EXERCISE GOAL
In the records below, find the line that contains "L0_attn_V_b: float32 [128, 64]" and repeat it, along with each line after it, exactly as written.
>>>>>
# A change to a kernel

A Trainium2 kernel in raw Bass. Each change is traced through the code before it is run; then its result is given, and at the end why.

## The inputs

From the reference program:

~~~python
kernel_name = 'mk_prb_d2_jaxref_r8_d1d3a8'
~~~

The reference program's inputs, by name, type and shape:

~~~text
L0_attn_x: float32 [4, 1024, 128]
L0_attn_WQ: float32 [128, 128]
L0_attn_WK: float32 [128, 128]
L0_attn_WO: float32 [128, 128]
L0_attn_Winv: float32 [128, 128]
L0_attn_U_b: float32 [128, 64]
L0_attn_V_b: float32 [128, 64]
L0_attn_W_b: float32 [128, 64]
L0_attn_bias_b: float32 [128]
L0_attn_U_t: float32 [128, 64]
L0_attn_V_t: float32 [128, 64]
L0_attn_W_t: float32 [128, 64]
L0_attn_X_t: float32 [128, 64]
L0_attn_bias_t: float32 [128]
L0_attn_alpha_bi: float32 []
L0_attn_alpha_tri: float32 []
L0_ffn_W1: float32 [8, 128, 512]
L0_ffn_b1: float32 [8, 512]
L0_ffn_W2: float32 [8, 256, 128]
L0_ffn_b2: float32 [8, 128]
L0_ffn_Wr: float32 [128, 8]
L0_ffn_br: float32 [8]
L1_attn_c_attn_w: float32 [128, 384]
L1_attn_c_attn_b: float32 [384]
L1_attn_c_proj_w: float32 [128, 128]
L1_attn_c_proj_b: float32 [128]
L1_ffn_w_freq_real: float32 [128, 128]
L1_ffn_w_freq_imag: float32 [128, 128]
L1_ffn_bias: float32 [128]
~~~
<<<<<
OUTPUT
L0_attn_V_b: float32 [128, 64]
L0_attn_W_b: float32 [128, 64]
L0_attn_bias_b: float32 [128]
L0_attn_U_t: float32 [128, 64]
L0_attn_V_t: float32 [128, 64]
L0_attn_W_t: float32 [128, 64]
L0_attn_X_t: float32 [128, 64]
L0_attn_bias_t: float32 [128]
L0_attn_alpha_bi: float32 []
L0_attn_alpha_tri: float32 []
L0_ffn_W1: float32 [8, 128, 512]
L0_ffn_b1: float32 [8, 512]
L0_ffn_W2: float32 [8, 256, 128]
L0_ffn_b2: float32 [8, 128]
L0_ffn_Wr: float32 [128, 8]
L0_ffn_br: float32 [8]
L1_attn_c_attn_w: float32 [128, 384]
L1_attn_c_attn_b: float32 [384]
L1_attn_c_proj_w: float32 [128, 128]
L1_attn_c_proj_b: float32 [128]
L1_ffn_w_freq_real: float32 [128, 128]
L1_ffn_w_freq_imag: float32 [128, 128]
L1_ffn_bias: float32 [128]
~~~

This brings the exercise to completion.